In short, Keeling and his colleagues’ results showed that plants are opting for a balance somewhere between being efficient and powerful. But the researchers came to this conclusion by focusing on another more subtle change that’s been occurring simultaneously: plants are becoming more selective in the carbon they take in, choosing more of the lighter carbon atoms from the air than before.

 

Plants’ carbon preferences 

To understand the significance of this selectivity and how it relates to plant power and efficiency, it is first necessary to understand what a lighter carbon atom is and how it figures into photosynthesis. Atoms of the same element can have different weights depending on how many neutrons (neutrally-charged subatomic particles) each atom contains. Carbon exists primarily as two forms in nature: 13C (carbon atoms containing 13 neutrons), and the lighter, but less abundant 12C. Plants preferentially use CO2 molecules containing the lighter 12C isotope for several reasons. First, 12C diffuses more quickly through the stomata than the heavier 13C. Second, enzymes catalyzing the reactions that comprise photosynthesis also prefer the lighter isotope, which allows the reactions to proceed more quickly.

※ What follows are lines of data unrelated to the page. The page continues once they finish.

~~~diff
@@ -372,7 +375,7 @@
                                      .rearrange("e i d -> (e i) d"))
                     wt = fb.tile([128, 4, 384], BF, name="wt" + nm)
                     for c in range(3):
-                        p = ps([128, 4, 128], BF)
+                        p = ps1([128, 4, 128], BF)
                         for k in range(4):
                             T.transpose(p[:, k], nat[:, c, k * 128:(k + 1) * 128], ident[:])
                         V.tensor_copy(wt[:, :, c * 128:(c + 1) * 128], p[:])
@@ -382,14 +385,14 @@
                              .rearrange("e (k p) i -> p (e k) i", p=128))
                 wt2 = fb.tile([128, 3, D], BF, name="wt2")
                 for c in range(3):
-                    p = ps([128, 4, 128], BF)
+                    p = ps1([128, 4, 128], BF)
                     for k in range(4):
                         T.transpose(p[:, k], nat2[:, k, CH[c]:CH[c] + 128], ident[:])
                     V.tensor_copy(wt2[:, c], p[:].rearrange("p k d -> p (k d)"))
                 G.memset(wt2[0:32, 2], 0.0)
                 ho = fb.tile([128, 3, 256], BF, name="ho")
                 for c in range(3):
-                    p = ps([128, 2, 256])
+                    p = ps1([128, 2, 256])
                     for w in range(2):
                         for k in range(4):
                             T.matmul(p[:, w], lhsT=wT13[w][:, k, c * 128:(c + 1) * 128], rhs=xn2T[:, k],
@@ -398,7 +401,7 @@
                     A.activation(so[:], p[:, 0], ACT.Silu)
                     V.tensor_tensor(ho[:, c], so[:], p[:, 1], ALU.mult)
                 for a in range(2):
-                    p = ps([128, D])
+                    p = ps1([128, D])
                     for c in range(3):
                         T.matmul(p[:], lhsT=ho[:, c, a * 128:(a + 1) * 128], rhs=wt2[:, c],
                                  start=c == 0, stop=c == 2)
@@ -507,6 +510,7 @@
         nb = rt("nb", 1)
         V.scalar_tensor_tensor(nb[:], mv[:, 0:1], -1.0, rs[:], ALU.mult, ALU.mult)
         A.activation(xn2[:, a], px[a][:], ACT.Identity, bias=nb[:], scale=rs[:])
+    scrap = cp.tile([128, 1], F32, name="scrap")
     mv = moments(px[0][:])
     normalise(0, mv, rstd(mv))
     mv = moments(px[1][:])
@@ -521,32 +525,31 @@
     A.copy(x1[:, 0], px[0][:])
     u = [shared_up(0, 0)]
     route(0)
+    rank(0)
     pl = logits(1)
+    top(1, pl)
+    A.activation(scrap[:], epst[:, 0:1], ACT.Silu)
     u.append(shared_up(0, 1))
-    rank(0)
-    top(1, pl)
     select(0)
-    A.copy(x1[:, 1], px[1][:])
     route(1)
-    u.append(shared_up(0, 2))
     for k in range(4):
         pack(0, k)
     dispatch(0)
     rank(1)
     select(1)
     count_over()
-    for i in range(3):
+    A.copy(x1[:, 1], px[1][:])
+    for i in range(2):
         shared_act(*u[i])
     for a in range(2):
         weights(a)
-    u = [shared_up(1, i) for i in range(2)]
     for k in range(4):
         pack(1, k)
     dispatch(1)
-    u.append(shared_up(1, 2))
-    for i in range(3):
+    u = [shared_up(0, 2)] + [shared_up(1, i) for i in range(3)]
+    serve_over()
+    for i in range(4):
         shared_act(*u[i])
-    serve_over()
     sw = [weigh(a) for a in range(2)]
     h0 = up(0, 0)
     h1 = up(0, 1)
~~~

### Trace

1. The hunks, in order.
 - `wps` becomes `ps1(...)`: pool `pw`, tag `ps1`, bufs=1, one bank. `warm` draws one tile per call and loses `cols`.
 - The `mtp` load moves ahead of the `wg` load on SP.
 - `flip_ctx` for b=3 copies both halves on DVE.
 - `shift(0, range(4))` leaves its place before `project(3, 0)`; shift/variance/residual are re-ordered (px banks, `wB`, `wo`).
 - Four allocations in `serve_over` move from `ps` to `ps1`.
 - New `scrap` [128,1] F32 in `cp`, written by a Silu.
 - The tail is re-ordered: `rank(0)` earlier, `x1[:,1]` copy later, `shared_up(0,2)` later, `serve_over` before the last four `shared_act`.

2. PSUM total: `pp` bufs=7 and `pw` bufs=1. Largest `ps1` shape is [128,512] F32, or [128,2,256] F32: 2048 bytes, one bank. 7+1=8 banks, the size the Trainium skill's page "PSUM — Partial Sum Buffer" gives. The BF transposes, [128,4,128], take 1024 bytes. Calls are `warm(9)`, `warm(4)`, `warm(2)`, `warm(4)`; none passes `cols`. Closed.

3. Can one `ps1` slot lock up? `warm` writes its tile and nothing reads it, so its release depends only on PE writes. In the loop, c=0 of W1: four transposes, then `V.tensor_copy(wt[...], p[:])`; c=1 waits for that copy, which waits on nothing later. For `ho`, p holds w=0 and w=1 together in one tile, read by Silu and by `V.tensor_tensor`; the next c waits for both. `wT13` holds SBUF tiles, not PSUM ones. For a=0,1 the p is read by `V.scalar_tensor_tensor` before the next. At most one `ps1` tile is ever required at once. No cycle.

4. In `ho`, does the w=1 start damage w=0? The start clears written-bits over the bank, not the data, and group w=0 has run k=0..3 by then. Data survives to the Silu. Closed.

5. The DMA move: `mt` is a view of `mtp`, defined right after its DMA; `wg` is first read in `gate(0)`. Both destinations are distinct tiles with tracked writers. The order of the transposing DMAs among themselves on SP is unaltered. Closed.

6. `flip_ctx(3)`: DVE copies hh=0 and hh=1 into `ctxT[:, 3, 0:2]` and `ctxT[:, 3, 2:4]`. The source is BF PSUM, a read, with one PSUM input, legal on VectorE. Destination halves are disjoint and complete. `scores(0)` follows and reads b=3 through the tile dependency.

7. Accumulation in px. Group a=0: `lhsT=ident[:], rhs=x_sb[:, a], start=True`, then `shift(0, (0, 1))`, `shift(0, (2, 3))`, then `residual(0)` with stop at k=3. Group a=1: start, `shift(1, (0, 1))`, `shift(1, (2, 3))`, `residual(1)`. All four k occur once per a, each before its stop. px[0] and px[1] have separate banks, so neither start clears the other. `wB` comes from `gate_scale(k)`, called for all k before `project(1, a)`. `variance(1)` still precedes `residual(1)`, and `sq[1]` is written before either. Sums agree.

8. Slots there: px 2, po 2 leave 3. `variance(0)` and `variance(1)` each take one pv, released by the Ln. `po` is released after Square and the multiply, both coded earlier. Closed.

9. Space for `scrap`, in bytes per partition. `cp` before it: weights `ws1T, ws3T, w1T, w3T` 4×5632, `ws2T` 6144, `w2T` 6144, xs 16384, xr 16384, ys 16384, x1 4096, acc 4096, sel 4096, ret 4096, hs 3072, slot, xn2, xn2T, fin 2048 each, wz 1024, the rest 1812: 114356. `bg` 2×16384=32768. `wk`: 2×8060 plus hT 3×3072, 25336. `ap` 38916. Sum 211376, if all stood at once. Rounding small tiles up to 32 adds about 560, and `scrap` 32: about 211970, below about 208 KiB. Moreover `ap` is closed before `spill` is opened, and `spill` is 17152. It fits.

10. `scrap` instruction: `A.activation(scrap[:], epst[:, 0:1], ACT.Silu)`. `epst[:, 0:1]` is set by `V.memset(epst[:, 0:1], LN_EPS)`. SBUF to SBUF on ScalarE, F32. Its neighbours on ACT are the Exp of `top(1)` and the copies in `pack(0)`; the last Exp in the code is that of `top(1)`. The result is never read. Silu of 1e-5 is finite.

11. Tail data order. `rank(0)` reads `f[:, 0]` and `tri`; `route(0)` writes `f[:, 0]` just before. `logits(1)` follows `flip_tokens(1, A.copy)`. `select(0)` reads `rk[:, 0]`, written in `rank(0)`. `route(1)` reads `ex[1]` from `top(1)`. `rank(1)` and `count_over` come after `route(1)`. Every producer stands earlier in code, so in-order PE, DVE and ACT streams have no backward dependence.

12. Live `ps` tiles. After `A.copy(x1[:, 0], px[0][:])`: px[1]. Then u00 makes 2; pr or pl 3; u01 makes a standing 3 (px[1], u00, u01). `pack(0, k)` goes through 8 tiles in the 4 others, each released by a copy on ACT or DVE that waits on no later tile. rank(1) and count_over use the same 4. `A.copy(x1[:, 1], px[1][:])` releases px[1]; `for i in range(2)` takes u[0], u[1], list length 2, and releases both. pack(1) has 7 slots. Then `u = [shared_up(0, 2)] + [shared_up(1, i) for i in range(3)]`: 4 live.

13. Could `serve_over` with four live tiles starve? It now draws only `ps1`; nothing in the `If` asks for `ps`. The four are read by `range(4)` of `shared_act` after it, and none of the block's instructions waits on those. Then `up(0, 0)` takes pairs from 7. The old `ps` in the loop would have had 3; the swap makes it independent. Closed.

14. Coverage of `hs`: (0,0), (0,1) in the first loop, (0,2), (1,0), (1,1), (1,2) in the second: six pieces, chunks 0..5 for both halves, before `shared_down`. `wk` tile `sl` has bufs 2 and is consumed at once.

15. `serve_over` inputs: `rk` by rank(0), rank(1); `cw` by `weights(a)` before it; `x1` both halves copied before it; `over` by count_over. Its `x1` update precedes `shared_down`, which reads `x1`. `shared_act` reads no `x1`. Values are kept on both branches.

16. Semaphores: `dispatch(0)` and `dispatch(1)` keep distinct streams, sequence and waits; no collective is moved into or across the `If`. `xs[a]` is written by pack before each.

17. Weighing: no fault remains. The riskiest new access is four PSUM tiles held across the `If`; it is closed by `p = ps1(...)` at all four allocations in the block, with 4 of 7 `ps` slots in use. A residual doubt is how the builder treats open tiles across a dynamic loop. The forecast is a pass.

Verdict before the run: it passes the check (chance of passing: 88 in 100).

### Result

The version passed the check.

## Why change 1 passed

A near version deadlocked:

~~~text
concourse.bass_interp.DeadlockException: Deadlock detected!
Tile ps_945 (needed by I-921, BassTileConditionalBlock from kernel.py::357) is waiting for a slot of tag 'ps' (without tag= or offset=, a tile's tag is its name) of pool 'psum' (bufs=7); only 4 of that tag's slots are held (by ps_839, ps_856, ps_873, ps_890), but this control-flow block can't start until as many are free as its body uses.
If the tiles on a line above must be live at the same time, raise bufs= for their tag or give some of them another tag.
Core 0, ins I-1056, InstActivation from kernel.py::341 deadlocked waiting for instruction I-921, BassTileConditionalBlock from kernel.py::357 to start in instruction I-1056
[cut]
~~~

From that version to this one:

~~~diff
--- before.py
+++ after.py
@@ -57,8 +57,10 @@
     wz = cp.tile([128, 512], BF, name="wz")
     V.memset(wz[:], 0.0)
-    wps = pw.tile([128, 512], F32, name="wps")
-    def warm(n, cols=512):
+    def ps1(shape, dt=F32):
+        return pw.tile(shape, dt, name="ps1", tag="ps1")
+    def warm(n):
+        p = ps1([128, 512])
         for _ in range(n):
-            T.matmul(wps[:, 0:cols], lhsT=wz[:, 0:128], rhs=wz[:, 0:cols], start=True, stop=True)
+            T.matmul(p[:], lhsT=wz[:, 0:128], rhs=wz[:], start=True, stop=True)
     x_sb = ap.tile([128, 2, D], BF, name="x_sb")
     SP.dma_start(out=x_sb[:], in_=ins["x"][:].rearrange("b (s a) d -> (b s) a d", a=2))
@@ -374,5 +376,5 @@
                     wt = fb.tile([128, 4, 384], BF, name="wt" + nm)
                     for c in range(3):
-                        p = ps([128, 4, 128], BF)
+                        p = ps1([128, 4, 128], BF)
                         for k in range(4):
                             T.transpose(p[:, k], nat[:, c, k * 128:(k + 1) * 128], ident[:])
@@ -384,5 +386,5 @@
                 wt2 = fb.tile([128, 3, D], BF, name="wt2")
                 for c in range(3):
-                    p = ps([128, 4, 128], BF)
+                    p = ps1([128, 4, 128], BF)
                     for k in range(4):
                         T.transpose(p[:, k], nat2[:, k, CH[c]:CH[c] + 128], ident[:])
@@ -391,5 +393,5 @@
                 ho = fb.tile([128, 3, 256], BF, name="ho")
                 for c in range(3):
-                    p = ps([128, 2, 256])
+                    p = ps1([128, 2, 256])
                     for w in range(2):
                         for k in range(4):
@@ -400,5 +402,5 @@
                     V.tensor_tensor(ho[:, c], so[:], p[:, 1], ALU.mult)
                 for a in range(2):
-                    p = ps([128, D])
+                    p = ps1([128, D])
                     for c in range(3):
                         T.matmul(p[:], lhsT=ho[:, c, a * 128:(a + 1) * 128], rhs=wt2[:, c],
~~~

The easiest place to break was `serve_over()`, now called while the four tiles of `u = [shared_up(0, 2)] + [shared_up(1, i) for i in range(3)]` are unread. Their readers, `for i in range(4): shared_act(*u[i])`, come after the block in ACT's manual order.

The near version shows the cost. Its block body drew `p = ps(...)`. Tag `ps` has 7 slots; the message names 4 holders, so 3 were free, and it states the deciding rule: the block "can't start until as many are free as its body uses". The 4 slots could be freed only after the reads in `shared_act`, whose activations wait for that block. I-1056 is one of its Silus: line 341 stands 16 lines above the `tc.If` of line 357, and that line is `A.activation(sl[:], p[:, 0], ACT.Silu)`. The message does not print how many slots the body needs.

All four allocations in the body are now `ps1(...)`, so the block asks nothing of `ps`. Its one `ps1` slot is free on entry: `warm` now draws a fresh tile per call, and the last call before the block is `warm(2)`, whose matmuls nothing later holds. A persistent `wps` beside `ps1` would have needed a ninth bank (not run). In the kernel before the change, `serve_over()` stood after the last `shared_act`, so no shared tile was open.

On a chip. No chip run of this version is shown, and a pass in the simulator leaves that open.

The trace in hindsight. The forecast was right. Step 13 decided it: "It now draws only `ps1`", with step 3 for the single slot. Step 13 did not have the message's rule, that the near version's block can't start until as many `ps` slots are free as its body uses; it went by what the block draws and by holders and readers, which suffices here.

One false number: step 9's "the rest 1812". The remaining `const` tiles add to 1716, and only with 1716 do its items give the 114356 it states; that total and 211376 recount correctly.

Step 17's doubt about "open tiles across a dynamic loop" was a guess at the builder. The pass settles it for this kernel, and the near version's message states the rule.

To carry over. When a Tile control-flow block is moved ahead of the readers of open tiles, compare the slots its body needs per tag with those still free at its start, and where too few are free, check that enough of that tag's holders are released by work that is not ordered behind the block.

Why are plants becoming choosier? It turns out that isotopic discrimination and water use efficiency are related. There are two gatekeepers who choose between the isotopes: the stomata, and the enzymes involved in photosynthesis. When there’s more carbon in the atmosphere, more will be flowing through the stomata. This means that more carbon is reaching the enzymes, which get the chance to be even more selective for the lighter isotope. Some studies suggested that plants would choose to increase their water use efficiency, narrowing their stomata to allow the same amount of carbon in, meaning no change in isotopic choosiness. But this is not what Keeling and his colleagues saw; instead, they found that plants were taking up an even higher proportion of their preferred 12C than before.

 

Balancing the carbon isotope budget

Keeling and the researchers weren’t necessarily focusing on plants in the beginning. They were instead examining the ratio of 12C to 13C in the global atmosphere. When tracking the processes that influence atmospheric carbon isotopes, including fossil fuel burning and ocean-atmosphere CO2 exchange, the scientists found a gap between their modeled atmosphere and observations. No combination of uncertainties in any of their calculations could account for the discrepancy. Keeling and his colleagues recognized that there was some process they weren’t accounting for, and wondered whether the exchange of CO2 between the land and atmosphere (Figure 2) had something to do with it.

 

Figure 2. The Streblus asper, commonly known as the sandpaper tree. Leaves, and more specifically stomata, are the channel by which plants exchange gas and water with the air. Source: Forestowlet via Wikimedia Commons.

 

Using a combination of computational earth models, the researchers simulated scenarios in which plants were choosing to draw down the lighter carbon isotope more than they were before. They found that they could match the observed carbon isotope balance in the atmosphere if they increase the uptake of 12C by plants. Their finding is backed by tree core records, which show that plants indeed take in more 12C when the surrounding CO2 becomes more abundant.

 

Plants in the present, plants in the future

Keeling and his collaborators’ findings were twofold: they were able to balance the global carbon isotope budget by accounting for this increased isotopic selectivity by plants. They also showed that when faced with increasing abundance of available CO­2 in the air and the option of choosing between efficiency and increased growth, plants choose to settle somewhere in between to optimize both. While it is promising to see that plants are using the changes in our climate to their advantage, many questions remain about what these changes mean for plants’ ability to sequester carbon, as well as about how plants will adapt as we reach even higher thresholds of atmospheric CO2 concentrations. Keeling and his collaborators’ findings are important additions to our understanding of how plants are adapting to climatic changes, and how our biosphere might operate in the future.